The Idea
AI systems learn by finding patterns in large amounts of data. Before a child can understand machine learning, they need a strong intuition for what pattern recognition actually means in practice.
This activity takes that idea and makes it physical. Children gather objects, identify what makes things similar or different, sort them into groups, and eventually try to predict which “group” a new object belongs to — which is exactly what a trained AI classifier does.
Part 1: The Sorting Challenge (10–15 minutes)
Step 1: Gather your objects
Go around the house and collect 15–20 small objects. Variety is good: a coin, a spoon, a LEGO brick, a battery, a pen cap, a button, a small toy, etc. Dump them in a pile in the middle of the table.
Step 2: Sort them — but don’t say how
Tell the child: “Sort these objects into groups. You decide how.”
Don’t tell them what feature to sort by. Let them decide. Common first sorts:
- By color
- By size (big/small)
- By material (metal, plastic, fabric)
- By whether it’s useful or decorative
Ask: “How did you decide which group each one goes in?”
Step 3: Reveal the rules
Once they’ve sorted, ask: “What’s the rule for each group?” Have them write it down on a sticky note. This is their “model” — the set of rules it learned from sorting.
Step 4: The test
Now bring out a new object they haven’t sorted yet. Can they predict which group it belongs in, using their rules?
Ask: “How sure are you? What if it could fit in two groups?”

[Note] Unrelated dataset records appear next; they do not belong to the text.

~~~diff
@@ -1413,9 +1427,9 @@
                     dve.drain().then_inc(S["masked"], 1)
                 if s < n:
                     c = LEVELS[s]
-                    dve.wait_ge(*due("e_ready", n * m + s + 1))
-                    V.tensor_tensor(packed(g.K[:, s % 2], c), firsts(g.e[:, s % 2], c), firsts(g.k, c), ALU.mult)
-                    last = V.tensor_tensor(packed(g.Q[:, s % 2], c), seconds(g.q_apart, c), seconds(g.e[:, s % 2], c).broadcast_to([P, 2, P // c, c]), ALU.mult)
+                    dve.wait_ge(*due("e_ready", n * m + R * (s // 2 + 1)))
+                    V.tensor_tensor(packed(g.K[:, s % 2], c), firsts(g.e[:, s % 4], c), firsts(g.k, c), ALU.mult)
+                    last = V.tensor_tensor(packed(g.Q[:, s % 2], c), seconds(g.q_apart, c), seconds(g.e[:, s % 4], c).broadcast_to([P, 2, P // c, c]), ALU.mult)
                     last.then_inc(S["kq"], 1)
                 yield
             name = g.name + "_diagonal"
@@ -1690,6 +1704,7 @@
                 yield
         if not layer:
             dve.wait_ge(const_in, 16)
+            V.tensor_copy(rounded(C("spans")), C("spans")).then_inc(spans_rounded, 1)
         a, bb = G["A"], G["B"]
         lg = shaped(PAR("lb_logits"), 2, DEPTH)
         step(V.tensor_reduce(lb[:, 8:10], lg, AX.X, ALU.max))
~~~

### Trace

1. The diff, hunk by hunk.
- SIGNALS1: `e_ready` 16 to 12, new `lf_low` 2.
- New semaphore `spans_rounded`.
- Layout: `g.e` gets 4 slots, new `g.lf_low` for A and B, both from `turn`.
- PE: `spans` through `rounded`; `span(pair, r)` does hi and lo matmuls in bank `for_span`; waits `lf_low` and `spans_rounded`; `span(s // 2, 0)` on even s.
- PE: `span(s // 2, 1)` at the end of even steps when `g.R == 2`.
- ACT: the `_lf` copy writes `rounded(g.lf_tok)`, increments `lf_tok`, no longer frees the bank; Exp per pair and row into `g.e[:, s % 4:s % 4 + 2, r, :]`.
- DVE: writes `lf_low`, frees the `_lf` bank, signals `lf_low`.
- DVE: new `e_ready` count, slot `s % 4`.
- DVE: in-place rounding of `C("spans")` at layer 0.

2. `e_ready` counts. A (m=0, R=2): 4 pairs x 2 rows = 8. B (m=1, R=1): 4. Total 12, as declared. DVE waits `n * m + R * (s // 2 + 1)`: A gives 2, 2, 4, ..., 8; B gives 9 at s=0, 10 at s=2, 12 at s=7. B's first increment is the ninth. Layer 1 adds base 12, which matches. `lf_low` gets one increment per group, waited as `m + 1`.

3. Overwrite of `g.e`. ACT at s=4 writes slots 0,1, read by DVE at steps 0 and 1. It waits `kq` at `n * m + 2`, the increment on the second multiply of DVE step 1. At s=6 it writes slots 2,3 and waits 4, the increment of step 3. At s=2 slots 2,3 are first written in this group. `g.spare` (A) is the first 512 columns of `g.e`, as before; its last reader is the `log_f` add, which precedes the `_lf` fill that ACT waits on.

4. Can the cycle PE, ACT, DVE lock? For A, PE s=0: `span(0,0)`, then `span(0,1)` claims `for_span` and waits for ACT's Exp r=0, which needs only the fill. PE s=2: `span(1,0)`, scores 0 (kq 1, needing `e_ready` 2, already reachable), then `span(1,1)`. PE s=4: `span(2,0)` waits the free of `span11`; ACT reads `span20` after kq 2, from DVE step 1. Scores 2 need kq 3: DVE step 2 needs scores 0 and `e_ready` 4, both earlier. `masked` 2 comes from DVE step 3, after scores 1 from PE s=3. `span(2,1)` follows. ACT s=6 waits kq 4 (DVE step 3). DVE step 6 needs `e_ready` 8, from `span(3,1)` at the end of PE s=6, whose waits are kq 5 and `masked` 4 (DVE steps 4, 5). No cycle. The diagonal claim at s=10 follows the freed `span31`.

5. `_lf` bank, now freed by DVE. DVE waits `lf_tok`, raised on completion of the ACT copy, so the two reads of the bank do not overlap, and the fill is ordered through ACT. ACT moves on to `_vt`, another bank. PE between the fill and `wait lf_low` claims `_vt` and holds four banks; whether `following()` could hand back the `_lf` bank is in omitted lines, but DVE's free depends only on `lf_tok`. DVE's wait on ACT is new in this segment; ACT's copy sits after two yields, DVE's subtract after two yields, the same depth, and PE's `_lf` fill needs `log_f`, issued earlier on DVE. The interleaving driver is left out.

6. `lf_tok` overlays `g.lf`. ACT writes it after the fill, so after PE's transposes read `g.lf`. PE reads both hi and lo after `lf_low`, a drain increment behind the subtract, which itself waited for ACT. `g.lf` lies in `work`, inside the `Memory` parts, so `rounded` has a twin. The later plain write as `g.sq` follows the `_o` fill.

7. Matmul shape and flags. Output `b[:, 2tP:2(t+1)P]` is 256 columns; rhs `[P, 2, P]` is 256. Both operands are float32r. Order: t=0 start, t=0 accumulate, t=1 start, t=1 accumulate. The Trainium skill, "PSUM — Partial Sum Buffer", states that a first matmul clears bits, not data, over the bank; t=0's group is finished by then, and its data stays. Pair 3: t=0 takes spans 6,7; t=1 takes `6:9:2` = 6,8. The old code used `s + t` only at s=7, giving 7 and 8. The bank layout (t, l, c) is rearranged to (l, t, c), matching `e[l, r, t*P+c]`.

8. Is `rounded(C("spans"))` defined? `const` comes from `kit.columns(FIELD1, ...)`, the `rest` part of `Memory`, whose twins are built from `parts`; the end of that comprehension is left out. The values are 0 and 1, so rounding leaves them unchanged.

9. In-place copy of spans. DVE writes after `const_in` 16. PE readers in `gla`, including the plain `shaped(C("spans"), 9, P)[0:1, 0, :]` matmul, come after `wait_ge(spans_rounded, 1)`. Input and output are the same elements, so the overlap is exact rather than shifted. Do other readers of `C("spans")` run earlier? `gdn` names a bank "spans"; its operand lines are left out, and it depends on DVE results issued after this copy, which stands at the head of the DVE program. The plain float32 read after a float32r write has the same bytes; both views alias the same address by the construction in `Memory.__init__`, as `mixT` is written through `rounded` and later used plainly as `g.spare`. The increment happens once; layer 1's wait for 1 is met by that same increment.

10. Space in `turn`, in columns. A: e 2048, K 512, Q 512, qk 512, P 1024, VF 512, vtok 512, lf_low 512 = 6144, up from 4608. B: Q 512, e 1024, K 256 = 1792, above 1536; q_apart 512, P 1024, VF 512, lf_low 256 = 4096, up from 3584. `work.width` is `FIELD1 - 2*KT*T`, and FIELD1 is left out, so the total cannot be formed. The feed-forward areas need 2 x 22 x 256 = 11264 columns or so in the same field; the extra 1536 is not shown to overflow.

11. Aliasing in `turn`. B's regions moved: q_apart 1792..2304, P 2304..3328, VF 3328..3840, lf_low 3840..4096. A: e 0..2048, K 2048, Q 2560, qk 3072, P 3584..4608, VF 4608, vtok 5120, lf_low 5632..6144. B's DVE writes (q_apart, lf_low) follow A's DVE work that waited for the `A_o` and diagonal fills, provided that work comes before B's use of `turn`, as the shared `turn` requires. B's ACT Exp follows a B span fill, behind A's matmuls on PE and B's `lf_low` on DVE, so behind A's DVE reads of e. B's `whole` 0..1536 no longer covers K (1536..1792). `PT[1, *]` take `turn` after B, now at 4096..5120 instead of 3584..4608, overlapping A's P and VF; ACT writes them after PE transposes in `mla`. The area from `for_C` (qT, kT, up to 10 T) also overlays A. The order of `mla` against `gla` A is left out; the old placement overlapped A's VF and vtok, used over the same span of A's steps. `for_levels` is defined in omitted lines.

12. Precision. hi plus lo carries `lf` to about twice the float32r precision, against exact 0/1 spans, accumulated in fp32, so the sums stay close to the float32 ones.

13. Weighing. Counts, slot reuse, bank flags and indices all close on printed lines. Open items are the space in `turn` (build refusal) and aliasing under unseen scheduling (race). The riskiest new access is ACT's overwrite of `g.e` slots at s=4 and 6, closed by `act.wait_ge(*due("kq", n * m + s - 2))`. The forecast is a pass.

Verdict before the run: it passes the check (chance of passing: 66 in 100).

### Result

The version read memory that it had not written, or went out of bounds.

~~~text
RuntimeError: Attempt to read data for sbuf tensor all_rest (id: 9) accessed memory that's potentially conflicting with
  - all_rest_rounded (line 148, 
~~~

Part 2: Pattern Sequences (10–15 minutes)
Step 5: Make a sequence
Create a simple pattern with some objects:
- Red button, blue button, red button, blue button, ___
- Spoon, fork, spoon, fork, ___
- Big coin, small coin, small coin, big coin, small coin, small coin, ___
Ask the child to predict what comes next. Then make it harder:
- Two attributes: big red, small blue, big red, small blue, ___
- Three: coin, button, bottle cap, coin, button, ___
Step 6: Make it ambiguous
Create a sequence where more than one answer is reasonable:
- Red, blue, red, blue, red, ___ (blue? Or is it about to change?)
Ask: “What would you guess? How confident are you? What information would make you more sure?”
This is a key moment: real AI systems also make predictions with varying degrees of confidence. When they’re uncertain, they might be wrong.
The AI Connection
Step 7: Make the connection explicit
Talk through what just happened:
“When you sorted those objects, you were acting like a machine learning system. Here’s how:
- The objects are data
- The features you noticed (color, size, material) are what AI calls features or attributes
- The sorting rules you figured out are like a trained model
- When you predicted where the new object belonged, you were making a prediction — just like AI does”
“Now here’s what makes AI different from you: it can look at millions of objects and find patterns you’d never have time to spot. But here’s what makes you different from AI: you understand why the pattern matters. AI just knows the pattern exists.”
Step 8: The tricky part — bias
For children aged 9+, extend the conversation:
“What if all the objects you practiced with were plastic? Would your rules work as well for metal objects? What if most of the red objects in your pile were also small — would your system think ‘red’ and ‘small’ always go together, even if that’s just a coincidence?”
This is the essence of training data bias. If the training data isn’t representative, the model learns the wrong things.
Variations
For younger children (6–7): Focus only on Part 1. Sorting one attribute at a time is enough. Skip the sequences.
For older children (9–10): Add a “test set” they set aside before sorting. After building their sorting rules, apply them to the test set and see how accurate they are. What percentage did they get right?
Competitive version: Two children each sort the same objects using different rules. Then swap — can you figure out the other person’s sorting rules just by looking at how they arranged things? This mirrors how AI interprets patterns without being told the rule.